On 27/05/2013 23:55, shawn wilson wrote:
On May 27, 2013 1:02 PM, "Dr.Ruud" <rvtol+use...@isolution.nl <mailto:rvtol%2buse...@isolution.nl>> wrote: > On 26/05/2013 14:40, shawn wilson wrote:
>> Thank y'all, I got to where I want to be: >> https://github.com/ag4ve/geocidr > > > ... > > or grep { ! m%[0-9\.\/]+% } @{$opts->{ip}} > > or scalar(@{$opts->{ip}}) < 1 > > The '+' in the regexp is superfluous as-is. > (your regexp isn't anchored) > > > You probably meant it more like: > > ... > or !@{$opts->{ip}} > or grep m{[^0-9./]}, @{$opts->{ip}} > You don't want to grep for anything that isn't a number there.
Who is this 'You'? You clearly misunderstand m{[^0-9./]}.
I like the !@arr vs my scalar though. And... You're right on anchoring - I should.
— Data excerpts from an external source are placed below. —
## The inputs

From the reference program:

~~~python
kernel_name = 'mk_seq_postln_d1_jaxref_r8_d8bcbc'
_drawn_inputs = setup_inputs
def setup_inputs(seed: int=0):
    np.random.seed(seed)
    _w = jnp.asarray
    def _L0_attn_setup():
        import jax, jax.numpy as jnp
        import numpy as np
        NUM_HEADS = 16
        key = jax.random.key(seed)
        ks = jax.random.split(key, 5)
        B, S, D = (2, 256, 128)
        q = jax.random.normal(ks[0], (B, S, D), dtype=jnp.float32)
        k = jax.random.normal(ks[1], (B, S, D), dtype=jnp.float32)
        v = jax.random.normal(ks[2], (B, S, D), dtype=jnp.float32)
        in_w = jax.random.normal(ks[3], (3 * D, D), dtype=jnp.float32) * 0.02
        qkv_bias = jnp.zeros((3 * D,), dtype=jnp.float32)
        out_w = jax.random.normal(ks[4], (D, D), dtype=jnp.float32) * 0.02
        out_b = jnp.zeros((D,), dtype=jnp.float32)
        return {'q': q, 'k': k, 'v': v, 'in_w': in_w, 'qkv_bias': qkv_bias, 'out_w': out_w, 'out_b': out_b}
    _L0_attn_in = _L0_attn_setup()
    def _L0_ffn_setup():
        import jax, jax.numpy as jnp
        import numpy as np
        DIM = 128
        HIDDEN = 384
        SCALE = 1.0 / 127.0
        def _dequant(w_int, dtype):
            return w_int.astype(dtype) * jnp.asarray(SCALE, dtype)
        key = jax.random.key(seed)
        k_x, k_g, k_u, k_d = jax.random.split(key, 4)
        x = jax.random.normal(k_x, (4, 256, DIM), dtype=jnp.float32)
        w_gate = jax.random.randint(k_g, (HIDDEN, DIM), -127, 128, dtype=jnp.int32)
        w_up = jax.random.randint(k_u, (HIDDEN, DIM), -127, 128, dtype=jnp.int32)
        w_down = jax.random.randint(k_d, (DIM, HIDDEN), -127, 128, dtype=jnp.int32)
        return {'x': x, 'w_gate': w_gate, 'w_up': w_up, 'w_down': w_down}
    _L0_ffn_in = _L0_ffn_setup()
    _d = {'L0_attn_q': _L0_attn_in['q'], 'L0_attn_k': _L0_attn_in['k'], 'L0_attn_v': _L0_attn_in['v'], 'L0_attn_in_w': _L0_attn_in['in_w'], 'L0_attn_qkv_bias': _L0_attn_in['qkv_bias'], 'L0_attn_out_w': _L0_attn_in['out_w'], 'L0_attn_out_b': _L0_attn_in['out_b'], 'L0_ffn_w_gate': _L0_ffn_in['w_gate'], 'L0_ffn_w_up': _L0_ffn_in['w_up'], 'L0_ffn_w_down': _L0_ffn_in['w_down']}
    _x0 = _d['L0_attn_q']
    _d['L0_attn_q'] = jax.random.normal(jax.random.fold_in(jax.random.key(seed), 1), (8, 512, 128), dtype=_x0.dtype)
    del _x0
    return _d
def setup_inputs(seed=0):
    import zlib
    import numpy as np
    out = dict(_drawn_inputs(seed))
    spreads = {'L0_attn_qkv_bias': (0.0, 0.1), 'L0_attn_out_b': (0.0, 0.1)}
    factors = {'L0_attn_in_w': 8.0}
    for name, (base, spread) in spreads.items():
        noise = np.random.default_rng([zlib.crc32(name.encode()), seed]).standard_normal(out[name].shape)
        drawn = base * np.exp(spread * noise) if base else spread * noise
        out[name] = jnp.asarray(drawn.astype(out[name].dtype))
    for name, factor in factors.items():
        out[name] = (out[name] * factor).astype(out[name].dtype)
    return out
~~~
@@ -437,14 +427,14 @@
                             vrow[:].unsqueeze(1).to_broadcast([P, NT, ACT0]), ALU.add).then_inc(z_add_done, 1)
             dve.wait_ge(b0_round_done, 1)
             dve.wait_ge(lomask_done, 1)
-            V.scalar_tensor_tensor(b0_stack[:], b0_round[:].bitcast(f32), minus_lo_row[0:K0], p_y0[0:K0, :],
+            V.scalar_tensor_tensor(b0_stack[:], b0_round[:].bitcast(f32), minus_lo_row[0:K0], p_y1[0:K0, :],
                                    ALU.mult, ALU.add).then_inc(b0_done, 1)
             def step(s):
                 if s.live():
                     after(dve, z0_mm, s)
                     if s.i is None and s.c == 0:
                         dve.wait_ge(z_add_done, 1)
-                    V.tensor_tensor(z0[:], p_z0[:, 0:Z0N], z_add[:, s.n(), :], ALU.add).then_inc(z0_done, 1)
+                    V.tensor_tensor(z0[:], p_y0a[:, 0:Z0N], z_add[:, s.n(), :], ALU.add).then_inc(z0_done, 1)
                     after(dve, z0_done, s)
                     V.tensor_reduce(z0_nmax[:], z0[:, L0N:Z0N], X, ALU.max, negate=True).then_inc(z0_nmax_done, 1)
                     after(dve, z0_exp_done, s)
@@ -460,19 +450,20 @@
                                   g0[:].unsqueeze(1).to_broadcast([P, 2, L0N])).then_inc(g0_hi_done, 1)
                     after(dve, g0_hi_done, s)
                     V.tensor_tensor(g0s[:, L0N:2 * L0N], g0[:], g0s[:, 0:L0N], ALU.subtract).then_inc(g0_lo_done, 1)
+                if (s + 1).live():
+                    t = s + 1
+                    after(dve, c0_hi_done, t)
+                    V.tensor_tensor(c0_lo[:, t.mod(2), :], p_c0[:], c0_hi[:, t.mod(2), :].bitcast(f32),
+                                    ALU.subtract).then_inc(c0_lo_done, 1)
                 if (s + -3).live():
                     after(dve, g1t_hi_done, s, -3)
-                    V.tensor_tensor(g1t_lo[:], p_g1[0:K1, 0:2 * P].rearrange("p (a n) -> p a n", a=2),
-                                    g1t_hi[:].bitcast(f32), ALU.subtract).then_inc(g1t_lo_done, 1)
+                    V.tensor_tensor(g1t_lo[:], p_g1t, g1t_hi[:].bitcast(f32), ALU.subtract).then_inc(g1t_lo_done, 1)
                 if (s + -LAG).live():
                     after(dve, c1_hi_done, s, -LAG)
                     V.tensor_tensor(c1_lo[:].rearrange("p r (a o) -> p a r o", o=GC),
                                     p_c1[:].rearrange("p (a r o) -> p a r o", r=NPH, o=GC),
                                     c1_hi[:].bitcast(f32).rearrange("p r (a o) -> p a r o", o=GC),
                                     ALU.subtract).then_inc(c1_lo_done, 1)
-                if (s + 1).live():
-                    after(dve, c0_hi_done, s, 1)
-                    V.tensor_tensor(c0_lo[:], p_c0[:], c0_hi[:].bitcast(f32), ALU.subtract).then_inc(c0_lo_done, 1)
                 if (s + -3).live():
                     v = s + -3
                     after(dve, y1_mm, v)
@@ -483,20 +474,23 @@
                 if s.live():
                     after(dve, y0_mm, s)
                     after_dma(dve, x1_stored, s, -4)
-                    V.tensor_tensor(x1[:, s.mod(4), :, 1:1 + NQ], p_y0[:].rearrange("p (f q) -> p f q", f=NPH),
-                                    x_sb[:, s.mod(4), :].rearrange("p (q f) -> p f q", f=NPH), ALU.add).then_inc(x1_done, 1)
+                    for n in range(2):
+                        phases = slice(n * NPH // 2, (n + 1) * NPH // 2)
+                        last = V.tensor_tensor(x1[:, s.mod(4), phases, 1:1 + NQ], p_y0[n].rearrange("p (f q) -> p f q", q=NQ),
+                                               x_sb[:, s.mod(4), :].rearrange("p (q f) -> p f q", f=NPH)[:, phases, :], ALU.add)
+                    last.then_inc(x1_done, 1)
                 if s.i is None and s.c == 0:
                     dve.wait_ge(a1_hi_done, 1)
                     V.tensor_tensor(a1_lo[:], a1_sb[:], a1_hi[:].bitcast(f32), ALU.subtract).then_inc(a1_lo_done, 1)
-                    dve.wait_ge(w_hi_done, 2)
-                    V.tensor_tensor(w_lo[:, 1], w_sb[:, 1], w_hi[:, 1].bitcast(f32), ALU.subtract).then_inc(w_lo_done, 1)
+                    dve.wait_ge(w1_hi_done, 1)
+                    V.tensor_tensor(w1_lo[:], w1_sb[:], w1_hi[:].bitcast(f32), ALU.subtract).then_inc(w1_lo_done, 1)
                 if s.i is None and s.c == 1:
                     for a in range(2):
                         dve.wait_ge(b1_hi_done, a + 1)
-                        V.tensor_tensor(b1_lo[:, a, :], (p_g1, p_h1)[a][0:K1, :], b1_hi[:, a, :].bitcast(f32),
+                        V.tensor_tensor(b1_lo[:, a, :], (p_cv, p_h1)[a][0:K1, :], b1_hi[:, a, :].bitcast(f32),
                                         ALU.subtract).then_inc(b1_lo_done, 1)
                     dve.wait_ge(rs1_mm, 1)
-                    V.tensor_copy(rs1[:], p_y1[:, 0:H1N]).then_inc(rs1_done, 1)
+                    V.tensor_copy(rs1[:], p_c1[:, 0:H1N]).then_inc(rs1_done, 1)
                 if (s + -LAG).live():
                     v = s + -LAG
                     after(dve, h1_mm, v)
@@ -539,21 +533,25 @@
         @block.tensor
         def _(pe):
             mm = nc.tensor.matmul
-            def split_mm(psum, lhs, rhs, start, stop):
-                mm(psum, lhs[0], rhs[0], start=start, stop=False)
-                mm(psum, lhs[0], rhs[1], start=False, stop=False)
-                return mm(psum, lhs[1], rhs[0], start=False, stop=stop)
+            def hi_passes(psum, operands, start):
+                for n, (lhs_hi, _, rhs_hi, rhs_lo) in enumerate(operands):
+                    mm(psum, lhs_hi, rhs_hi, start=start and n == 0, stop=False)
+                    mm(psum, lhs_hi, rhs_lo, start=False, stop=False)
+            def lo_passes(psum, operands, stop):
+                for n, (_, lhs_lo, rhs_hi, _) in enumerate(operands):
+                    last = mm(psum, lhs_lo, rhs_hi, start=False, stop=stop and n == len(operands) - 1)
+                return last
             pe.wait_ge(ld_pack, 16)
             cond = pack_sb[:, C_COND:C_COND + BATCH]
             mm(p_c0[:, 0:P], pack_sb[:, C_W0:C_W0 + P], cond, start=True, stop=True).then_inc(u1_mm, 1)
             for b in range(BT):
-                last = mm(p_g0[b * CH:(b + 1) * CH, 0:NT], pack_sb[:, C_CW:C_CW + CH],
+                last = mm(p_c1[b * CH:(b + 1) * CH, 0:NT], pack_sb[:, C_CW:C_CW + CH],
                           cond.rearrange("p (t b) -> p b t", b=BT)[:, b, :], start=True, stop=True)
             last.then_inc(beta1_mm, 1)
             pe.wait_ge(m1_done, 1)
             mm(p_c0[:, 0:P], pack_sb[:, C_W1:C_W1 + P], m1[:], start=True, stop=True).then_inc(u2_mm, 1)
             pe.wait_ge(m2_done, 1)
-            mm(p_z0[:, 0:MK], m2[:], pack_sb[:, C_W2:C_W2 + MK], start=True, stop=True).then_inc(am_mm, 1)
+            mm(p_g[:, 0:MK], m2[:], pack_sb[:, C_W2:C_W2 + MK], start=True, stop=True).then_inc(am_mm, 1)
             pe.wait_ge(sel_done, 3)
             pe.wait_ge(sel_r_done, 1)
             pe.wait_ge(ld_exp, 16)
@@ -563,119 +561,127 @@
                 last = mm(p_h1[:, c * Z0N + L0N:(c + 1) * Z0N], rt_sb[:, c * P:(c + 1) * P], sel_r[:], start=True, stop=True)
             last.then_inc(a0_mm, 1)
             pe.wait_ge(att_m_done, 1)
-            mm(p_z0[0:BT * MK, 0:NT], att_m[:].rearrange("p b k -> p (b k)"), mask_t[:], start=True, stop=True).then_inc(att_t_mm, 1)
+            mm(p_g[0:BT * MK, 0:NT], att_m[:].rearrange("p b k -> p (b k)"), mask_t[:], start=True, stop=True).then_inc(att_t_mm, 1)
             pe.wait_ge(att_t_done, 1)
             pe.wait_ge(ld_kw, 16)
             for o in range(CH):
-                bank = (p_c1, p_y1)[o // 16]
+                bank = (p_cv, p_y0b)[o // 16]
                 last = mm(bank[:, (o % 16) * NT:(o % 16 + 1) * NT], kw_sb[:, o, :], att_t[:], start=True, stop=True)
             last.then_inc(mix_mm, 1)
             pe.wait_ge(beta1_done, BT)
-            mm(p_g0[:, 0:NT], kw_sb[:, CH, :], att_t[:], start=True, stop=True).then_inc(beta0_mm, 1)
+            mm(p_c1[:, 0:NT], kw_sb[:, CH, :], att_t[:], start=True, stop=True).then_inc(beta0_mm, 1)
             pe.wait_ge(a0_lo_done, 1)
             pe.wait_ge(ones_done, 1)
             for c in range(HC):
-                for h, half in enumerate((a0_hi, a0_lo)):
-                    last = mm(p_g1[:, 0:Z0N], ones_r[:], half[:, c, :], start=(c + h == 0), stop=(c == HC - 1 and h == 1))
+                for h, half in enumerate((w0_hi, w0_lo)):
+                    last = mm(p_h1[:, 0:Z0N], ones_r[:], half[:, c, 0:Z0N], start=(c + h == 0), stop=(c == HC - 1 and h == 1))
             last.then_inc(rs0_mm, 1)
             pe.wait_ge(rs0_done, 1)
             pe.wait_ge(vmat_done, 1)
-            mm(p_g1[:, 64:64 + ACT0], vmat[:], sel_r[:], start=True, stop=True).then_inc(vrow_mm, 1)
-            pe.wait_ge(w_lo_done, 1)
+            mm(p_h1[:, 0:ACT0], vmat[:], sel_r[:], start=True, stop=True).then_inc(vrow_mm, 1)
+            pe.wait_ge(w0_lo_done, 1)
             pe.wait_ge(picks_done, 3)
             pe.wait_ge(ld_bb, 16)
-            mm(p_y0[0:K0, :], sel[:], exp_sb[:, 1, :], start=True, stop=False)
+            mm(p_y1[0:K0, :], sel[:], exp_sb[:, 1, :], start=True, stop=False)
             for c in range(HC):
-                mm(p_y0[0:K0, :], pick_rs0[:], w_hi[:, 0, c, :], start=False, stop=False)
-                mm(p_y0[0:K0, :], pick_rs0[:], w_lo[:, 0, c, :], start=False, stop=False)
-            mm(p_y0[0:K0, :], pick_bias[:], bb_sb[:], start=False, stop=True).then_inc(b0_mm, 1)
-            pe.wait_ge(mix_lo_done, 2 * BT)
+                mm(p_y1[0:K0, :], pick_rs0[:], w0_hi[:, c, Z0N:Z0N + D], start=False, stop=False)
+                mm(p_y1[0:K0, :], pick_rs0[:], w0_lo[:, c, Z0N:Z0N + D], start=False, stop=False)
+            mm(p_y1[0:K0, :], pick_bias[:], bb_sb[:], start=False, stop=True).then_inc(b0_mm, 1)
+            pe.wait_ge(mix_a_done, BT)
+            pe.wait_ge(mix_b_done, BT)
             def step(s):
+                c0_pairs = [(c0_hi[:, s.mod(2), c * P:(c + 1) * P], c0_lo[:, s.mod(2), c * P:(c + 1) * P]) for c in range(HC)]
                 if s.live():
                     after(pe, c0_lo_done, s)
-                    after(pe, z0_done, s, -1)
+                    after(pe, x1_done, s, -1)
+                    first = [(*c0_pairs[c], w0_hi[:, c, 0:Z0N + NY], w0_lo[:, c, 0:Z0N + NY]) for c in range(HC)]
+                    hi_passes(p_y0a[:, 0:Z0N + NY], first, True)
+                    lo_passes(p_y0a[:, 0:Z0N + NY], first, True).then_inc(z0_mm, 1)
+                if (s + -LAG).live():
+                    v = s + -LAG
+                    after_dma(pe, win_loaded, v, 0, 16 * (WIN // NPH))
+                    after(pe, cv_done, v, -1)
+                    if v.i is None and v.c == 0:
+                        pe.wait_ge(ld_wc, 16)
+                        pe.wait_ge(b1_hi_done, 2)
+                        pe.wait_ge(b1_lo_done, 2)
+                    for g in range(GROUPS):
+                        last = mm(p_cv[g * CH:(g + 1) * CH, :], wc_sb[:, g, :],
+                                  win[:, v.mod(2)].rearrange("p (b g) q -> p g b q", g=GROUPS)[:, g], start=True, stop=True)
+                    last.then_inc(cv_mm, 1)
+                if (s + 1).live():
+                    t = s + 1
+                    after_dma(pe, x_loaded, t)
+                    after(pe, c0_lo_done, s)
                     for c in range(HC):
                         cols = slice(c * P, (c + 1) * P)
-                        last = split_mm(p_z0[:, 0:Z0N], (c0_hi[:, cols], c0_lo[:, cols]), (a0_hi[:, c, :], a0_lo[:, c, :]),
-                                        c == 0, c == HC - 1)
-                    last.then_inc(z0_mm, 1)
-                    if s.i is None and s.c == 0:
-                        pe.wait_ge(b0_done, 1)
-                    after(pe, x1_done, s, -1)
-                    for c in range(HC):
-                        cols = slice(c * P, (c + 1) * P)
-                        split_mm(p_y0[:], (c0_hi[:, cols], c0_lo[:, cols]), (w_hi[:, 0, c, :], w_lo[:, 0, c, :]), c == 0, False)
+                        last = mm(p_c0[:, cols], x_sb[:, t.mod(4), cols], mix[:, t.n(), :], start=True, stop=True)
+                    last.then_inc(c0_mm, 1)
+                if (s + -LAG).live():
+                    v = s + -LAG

But as I'm lastly matching for an IP (with a possible subnet, it should probably be more like: m(^[0-9\./]+$) Or better: m(^[0-9\.]+(?:/(?:[0-3])?[0-9])?$) Or more better: m(^(?:(?:[0-2])?[0-9]{1,2}\.){3}(?:[0-2])?[0-9]{1,2}(?:/(?:[0-3])?[0-9])?$)
There are many much clearer ways to do that, And be aware of octalness.
I know there are some edge cases like 256 octets and 32 bit subnets but that's my 'good enough' IP matching regex (written from a phone, in bed because I'm too lazy to get up and masochistic enough to do it so I hope I didn't error any). I'll make this part better and get ip6 in here.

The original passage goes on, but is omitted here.